The ways we hurt each other are detailed so sharply in The Holdovers: Angus’s childish barbs masquerading as questions (“You’ve never had sex, have you?” and, “Which eye should I look at–all the kids wonder, you know?”); Mr. Hunham’s wielding of whatever institutional power he has, however slight, to maintain an illusion of control; Mary’s tippling, which only acidifies her broadsides, even as it’s meant to blunt the violence of her mourning. The ways we come together are depicted just as elegantly. Angus coerces Mr. Hunham into letting him visit his birth father (Stephen Thorne), who he’d claimed to be dead, in the asylum where he’s been committed. As the father is led in, groggy and uncertain, he spots Angus and calls him “sweetheart.” I thought the cruel gag would be that his father has mistaken him for someone else. It would be an easy rug-pull, as well as the variety of punchline I think of Payne making in films like About Schmidt (which I liked overall) and, especially, a movie that mistakes its high concept for deep thought, downsizing (which I didn’t like it at all).
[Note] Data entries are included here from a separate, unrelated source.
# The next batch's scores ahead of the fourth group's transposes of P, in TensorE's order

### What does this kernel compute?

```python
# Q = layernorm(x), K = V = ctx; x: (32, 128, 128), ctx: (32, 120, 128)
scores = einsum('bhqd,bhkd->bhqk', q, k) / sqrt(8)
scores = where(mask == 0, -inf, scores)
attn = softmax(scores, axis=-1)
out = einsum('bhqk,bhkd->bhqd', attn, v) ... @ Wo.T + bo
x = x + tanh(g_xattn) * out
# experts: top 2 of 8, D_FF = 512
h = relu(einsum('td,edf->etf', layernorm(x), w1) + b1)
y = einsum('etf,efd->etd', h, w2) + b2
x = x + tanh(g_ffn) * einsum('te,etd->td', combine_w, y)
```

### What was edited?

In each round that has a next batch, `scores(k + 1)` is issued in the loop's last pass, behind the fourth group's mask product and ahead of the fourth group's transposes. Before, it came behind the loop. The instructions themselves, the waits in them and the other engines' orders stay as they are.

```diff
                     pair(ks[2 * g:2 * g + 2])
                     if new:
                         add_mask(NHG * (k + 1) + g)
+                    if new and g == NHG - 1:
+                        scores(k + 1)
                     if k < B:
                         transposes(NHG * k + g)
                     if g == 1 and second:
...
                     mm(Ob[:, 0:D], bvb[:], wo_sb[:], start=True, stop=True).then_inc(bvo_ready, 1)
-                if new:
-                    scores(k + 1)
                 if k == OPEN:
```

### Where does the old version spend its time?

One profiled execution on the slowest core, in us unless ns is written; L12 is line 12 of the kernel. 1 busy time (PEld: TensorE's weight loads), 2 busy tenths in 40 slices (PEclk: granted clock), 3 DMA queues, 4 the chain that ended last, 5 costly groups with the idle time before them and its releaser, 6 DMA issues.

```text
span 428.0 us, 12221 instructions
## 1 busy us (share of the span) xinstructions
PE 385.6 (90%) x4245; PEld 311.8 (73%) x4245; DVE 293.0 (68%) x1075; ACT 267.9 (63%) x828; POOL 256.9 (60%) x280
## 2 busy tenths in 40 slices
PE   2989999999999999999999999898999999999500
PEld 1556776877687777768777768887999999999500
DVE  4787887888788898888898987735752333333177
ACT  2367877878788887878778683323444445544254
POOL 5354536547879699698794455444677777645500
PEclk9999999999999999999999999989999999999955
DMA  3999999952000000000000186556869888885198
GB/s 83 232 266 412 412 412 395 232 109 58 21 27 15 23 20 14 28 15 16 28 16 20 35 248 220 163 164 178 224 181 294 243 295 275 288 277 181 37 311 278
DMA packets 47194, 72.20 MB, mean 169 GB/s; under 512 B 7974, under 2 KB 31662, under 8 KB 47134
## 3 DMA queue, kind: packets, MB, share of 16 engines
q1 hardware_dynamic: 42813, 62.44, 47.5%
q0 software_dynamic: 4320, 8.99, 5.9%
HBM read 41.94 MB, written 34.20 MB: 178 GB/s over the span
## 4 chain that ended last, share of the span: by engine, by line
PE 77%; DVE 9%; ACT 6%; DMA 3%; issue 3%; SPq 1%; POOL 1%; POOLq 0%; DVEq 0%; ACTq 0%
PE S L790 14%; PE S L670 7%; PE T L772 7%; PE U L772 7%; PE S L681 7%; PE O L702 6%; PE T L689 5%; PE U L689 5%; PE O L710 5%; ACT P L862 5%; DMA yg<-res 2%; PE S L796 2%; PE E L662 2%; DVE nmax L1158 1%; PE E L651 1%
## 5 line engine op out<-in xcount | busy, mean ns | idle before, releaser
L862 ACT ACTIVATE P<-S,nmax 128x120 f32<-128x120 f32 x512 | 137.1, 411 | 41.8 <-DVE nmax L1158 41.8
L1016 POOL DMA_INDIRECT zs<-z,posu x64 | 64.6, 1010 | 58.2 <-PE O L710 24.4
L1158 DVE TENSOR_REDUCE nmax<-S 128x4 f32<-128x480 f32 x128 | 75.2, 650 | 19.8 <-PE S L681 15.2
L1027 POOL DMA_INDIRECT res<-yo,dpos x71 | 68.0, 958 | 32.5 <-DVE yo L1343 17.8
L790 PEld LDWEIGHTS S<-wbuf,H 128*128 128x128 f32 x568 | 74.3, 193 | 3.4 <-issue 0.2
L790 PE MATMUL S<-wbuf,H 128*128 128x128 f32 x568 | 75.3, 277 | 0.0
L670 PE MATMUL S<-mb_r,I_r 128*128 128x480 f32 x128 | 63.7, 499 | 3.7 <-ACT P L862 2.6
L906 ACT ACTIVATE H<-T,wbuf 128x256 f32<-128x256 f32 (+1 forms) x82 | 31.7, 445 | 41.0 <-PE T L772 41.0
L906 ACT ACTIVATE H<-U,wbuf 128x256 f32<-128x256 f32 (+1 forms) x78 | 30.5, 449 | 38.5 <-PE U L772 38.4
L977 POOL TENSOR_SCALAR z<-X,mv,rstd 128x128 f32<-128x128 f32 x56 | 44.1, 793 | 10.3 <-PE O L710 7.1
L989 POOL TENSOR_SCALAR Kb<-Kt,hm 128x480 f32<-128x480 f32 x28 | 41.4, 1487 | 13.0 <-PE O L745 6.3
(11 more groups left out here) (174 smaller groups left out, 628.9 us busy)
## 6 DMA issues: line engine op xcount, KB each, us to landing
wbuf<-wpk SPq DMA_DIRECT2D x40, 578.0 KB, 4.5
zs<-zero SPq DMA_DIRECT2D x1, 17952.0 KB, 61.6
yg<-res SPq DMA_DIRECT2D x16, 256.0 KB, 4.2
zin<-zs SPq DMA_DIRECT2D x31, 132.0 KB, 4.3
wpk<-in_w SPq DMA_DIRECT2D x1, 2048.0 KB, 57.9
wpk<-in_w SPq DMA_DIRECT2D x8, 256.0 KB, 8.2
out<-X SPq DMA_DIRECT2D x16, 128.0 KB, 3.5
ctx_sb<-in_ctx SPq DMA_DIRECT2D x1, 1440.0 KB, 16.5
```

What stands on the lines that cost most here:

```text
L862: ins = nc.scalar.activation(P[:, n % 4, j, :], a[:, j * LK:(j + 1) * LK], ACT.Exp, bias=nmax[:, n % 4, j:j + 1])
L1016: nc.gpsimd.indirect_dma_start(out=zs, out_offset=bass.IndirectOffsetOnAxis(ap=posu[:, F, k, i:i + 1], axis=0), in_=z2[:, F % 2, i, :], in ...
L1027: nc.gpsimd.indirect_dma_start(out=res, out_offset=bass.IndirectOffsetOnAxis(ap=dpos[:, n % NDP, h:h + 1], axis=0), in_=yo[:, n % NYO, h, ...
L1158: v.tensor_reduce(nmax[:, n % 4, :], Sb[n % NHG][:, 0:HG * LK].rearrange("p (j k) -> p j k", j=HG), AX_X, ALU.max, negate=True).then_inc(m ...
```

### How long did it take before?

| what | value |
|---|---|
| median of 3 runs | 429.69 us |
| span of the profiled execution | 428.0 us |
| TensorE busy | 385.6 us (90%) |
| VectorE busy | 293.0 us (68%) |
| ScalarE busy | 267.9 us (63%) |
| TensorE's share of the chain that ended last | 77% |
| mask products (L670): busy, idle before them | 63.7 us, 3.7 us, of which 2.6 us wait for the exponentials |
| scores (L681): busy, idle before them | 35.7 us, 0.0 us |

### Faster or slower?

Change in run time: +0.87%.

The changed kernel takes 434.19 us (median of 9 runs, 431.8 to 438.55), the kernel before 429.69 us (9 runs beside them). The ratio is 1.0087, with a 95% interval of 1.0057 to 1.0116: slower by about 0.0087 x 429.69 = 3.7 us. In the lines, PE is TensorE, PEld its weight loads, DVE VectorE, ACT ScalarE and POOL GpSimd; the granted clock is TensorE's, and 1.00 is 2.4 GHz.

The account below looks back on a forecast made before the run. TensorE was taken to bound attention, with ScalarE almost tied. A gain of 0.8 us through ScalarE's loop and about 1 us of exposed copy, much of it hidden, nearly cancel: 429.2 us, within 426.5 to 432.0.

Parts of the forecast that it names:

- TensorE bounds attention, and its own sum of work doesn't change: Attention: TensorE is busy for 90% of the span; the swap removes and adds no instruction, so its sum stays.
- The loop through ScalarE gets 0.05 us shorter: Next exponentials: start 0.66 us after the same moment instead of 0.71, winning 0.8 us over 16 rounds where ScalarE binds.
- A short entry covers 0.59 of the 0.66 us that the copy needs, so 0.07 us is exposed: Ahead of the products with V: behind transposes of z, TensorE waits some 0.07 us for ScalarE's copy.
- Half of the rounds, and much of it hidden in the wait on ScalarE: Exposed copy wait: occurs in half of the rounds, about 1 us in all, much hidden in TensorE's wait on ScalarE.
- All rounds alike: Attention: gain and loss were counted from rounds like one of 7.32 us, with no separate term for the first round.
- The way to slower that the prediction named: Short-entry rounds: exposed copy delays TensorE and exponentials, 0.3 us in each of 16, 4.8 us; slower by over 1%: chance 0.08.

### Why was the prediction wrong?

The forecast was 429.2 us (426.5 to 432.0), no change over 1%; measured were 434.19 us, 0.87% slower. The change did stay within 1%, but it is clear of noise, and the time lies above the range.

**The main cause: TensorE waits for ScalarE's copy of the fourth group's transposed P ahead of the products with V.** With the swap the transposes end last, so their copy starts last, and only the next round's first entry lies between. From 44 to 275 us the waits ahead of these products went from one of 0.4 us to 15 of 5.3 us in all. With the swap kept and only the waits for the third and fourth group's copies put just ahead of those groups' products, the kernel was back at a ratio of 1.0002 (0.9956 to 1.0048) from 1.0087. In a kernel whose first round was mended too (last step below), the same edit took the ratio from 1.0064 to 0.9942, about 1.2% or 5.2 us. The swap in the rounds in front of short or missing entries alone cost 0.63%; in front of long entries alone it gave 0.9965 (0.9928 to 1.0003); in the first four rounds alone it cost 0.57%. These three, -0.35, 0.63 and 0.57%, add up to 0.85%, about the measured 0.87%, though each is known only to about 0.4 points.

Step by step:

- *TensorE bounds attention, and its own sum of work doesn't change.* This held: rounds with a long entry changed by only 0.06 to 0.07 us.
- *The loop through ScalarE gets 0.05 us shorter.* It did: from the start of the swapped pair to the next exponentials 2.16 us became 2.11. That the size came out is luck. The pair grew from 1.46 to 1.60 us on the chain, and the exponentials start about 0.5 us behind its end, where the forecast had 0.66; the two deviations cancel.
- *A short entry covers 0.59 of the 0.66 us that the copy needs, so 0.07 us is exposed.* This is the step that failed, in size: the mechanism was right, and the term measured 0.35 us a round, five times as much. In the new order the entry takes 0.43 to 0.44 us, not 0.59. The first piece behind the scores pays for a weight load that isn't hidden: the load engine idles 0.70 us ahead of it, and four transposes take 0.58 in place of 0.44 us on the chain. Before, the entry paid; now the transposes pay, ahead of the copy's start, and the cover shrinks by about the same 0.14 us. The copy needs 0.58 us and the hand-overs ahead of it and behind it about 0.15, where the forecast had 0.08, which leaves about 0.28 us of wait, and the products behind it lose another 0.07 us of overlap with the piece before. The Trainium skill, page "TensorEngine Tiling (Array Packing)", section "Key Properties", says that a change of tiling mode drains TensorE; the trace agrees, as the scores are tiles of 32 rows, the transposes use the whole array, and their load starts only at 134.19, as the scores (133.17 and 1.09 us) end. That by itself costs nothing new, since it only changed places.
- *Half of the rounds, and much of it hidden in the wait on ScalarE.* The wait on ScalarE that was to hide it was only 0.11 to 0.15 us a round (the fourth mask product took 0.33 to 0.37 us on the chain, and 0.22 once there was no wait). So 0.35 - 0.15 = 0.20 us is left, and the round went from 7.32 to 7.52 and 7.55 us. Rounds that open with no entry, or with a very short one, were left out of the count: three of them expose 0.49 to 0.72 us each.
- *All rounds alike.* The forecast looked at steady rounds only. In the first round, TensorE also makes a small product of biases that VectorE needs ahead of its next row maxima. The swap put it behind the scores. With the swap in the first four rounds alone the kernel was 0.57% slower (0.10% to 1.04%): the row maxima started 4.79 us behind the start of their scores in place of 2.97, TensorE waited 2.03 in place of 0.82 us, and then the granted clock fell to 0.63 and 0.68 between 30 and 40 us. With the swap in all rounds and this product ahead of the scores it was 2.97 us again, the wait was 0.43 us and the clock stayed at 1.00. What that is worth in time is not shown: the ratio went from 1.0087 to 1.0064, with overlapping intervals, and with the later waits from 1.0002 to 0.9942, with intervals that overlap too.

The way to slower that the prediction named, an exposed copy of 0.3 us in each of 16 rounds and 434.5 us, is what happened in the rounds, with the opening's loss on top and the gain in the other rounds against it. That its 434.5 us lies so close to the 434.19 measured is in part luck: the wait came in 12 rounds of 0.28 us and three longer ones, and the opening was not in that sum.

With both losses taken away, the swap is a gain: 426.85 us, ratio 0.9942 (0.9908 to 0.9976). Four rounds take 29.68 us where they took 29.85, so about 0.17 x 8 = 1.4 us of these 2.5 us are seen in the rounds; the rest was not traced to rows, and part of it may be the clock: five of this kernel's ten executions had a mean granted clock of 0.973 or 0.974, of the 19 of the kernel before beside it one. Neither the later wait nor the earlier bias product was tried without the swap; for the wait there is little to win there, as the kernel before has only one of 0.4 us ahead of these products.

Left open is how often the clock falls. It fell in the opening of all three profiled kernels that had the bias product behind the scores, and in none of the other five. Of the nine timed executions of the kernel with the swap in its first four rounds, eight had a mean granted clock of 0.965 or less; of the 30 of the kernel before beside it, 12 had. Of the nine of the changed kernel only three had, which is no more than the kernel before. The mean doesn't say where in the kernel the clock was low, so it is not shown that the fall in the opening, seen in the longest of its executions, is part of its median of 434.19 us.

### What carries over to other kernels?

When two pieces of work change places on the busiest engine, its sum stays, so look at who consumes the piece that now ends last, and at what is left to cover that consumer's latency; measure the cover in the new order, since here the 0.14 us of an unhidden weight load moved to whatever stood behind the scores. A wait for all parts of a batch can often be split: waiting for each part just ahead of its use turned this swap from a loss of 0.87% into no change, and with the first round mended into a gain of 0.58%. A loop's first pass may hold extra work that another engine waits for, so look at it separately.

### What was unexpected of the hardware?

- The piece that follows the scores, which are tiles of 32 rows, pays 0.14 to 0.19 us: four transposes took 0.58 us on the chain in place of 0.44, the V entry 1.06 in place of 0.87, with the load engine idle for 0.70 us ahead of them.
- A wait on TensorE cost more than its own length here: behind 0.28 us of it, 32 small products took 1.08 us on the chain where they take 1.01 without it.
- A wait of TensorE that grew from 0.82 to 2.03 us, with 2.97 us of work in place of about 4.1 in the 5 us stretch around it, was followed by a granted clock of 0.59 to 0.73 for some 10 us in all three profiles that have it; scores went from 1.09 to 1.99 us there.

But no, Angus’s father does recognize him and calls his big son “sweetheart,” and I’m devastated again. It was never like this, but it’s how I remember it: The ideas flowed cleanly and honestly, and I was inspired and believed for the only and last time in my life that I might be special in the ways I suspected I was special, and seen for all my imperfections both obvious and secret and nevertheless found worthy in the balance. Mr. Hunham saves Angus in the end from institutional bureaucracies and pressures put upon him by Angus’s angry parents. He doesn’t tell Angus about what he sacrifices for him, but he does tell him which eye to look at when Angus is speaking to him. This is Mr. Hunham rediscovering his dignity and purpose, and it is Payne delivering his masterpiece the eighth time out with a film that is very simply about the possibility you get more than one chance to be important in someone else’s life–and how that is, in the end, all in all.